Tech

CEO and COO of Pornhub parent company MindGeek abruptly resign

The CEO and CEO of MindGeek, the parent company of porn streaming giant Pornhub and others like it, have abruptly and unceremoniously resigned. The company says the departures were planned, but a report on the company’s moderation policies in the New Yorker last week gives them the air of leaving the scene of an accident.

Variety first reported the news, which MindGeek confirmed to TechCrunch.

CEO Feras Antoon and COO David Tasillo are gone effective immediately, though they remain shareholders. According to a MindGeek statement, “With the company strategically positioned for long-term growth, MindGeek’s executive leadership team will run day-to-day operations on an interim basis, with a search underway for replacements.”

That the company may have been pondering a change in leadership is understandable; the last few years have been challenging for the adult film world, in which MindGeek is an incredibly powerful player — powerful enough that many in the industry are resigned to working around its sometimes controversial choices on content and payments.
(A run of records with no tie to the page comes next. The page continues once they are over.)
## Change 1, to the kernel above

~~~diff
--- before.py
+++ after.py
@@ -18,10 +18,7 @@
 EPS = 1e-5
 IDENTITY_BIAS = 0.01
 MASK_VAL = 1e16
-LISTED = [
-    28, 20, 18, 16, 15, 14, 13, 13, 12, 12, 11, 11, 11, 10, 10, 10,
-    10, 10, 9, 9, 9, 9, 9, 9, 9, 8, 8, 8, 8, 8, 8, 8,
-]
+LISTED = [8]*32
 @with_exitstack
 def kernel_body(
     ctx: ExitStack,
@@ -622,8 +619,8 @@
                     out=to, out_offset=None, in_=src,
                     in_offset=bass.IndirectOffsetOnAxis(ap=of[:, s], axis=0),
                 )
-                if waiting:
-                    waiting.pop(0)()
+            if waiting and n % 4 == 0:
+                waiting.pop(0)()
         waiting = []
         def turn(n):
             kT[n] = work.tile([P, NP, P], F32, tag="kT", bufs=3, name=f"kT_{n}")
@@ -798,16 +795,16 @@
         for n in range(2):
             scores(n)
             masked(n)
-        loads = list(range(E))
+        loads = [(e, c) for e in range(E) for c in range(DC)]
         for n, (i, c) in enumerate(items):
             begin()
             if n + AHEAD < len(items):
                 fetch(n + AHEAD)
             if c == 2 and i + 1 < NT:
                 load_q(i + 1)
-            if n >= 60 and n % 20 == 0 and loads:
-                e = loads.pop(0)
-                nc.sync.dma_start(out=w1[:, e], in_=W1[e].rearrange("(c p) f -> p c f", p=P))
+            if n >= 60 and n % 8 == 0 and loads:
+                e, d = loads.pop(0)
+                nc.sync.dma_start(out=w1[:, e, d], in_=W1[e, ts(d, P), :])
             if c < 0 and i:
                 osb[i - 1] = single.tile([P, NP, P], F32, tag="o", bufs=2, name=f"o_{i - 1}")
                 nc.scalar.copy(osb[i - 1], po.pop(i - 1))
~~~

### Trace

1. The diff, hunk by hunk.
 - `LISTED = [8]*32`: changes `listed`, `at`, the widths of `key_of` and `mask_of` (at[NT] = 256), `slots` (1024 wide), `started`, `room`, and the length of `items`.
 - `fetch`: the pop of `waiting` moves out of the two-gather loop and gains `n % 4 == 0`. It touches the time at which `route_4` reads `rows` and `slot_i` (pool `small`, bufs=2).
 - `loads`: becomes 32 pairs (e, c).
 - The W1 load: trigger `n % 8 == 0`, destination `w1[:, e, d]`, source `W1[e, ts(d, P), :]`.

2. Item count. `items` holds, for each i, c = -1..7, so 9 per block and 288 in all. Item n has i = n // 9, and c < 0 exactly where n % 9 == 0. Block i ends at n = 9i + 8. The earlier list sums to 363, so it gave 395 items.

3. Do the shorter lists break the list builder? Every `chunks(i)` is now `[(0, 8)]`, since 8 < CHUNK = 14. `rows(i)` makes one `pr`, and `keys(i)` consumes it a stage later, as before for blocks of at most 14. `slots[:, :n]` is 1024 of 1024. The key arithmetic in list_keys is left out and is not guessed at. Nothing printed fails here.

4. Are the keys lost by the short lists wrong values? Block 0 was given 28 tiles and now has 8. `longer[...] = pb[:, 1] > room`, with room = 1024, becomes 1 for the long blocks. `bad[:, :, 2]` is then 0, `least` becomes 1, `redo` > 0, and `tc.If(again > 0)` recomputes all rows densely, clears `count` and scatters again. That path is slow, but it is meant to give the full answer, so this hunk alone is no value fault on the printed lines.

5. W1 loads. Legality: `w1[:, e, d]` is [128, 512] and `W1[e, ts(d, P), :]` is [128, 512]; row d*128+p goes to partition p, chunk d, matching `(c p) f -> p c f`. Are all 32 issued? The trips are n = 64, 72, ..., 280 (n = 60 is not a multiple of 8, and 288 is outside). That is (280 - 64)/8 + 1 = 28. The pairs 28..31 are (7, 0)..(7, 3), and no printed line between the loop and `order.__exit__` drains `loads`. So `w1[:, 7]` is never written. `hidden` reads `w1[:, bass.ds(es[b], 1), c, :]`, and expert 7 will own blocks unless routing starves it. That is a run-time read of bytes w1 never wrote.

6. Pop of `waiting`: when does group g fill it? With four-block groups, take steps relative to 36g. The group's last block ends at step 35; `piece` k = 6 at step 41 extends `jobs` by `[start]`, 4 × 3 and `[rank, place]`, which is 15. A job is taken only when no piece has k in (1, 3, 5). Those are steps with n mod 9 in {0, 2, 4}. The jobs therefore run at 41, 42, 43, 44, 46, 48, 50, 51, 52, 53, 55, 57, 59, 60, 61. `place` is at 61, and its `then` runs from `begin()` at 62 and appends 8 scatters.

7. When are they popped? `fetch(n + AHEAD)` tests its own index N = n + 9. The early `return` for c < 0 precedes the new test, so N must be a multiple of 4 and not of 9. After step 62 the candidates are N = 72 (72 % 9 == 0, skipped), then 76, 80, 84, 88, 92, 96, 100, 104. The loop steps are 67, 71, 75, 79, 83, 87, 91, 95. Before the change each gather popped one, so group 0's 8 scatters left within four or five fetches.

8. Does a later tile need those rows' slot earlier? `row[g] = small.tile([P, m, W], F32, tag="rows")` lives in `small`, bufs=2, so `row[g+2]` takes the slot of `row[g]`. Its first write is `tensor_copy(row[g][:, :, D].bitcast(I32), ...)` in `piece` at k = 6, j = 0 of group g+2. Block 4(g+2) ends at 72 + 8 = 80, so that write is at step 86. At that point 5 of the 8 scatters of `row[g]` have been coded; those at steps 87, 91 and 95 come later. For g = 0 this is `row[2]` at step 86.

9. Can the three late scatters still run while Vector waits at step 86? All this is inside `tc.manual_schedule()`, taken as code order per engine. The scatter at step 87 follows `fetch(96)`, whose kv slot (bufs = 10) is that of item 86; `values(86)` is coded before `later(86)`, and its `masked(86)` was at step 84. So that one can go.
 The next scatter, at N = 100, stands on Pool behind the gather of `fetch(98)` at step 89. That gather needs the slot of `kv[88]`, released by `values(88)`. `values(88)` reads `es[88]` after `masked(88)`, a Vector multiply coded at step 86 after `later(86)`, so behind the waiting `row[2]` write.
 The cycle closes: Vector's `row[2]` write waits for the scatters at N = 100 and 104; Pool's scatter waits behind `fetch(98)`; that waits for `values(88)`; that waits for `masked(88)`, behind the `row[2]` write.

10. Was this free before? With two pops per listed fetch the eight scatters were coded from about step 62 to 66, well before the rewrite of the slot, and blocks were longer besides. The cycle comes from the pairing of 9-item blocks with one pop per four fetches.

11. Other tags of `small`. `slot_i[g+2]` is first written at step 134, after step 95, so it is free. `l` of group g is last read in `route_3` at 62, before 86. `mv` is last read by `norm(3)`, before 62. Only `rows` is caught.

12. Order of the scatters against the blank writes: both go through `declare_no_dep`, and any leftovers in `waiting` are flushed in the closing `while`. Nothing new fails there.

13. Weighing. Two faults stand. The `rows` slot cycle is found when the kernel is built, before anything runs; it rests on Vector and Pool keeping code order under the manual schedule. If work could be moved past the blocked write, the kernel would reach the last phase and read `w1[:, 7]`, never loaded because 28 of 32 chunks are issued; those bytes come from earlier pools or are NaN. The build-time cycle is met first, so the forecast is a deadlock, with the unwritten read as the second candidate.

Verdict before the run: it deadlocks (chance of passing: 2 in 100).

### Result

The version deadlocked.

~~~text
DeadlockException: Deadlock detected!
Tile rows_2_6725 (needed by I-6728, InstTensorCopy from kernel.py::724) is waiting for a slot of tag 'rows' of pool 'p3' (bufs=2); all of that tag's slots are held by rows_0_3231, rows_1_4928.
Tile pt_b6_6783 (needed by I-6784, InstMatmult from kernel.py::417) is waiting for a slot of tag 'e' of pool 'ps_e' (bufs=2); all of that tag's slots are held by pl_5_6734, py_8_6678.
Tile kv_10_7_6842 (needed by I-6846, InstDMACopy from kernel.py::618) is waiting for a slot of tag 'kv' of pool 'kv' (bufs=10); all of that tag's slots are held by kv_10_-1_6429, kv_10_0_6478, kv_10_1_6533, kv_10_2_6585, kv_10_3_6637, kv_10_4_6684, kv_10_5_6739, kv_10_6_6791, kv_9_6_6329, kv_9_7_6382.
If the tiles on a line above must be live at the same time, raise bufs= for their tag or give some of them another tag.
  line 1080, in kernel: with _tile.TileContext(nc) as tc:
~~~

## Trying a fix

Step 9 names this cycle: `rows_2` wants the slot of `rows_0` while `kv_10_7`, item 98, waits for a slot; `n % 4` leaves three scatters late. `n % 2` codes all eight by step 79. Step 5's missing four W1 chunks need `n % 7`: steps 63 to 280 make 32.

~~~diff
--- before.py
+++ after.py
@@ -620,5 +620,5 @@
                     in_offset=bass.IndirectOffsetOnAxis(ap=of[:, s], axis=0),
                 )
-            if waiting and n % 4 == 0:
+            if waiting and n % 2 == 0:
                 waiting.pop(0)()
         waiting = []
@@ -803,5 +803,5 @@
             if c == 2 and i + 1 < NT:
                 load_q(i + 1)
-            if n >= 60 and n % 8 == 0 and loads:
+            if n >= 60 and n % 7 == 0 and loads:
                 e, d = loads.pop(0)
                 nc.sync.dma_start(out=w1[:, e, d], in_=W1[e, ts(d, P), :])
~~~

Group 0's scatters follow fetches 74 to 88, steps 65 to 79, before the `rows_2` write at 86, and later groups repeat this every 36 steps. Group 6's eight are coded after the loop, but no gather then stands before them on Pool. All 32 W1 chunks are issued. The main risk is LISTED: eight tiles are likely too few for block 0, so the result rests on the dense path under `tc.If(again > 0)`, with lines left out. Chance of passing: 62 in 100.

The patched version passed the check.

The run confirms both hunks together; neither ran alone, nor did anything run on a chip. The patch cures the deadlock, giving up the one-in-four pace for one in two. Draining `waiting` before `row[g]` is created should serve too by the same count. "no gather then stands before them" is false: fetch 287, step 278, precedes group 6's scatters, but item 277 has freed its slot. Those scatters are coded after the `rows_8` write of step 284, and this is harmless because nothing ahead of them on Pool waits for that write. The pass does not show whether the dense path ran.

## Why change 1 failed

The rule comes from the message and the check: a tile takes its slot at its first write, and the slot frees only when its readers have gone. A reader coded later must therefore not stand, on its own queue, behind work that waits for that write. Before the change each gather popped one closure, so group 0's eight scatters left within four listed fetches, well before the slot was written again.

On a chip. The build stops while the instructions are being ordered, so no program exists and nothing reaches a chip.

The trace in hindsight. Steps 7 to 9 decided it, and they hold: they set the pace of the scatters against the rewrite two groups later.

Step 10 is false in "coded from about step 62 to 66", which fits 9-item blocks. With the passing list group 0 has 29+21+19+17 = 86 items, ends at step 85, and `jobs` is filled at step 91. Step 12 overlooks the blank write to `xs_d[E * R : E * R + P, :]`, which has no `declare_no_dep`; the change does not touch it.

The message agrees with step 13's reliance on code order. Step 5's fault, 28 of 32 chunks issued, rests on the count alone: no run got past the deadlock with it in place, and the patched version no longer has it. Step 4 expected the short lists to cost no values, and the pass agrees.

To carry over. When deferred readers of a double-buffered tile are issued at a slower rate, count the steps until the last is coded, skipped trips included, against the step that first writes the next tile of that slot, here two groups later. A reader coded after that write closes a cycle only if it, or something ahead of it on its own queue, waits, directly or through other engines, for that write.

Money is also an issue — not that the porn industry lacks for it but that payments have grown increasingly difficult. MasterCard and Visa both suspended payments to MindGeek companies back in 2020, though Visa relented somewhat. The precarity of the company’s position made it resort to recommending payment via cryptocurrency, but as we have seen that is not quite as easy as its proponents have made it out to be.

The most recent bad PR around the company, however, has to be the New Yorker piece, which described various situations where Pornhub’s moderation processes have failed over the years, with people trying and failing to get imagery of themselves off the platform. Some in the adult film and sex industries, however, have accused the author of buying a religious anti-porn crusader’s spiel hook, line and sinker.

MindGeek called the report a “gross mischaracterization” and pointed out in a separate statement:

NCMEC reported earlier this year that Pornhub reported fewer incidents of CSAM and removed cases of CSAM in the shortest amount of time after being notified among all major platforms, including Facebook, Twitter, YouTube, and more.

Regardless of what one thinks of the New Yorker article, it’s tough to have a few thousand words in a respected and popular periodical taking dead aim at your company — which is why some may find it tough to believe that there is “absolutely no correlation between any other reporting and today’s news.”

It’s true that MindGeek and Pornhub (as well as other adult video sites and services, not to mention social media) have had no end of trouble corralling illegal or policy-violating content, but efforts are certainly being made to address that. Whether those efforts are sufficient is another question, and usually one we can only answer in retrospect when companies implode, are investigated or by some other means their internal methods and metrics are leaked. (If Facebook and others never had to raise their right hand and tell the truth to Congress or the Justice Department, we might never have known what we do now.)

The CEO and COO leaving immediately with no succession plan after a bout of bad press — it certainly could just be unfortunate timing and a freewheeling corporate nature, but it will be hard to make that narrative stick.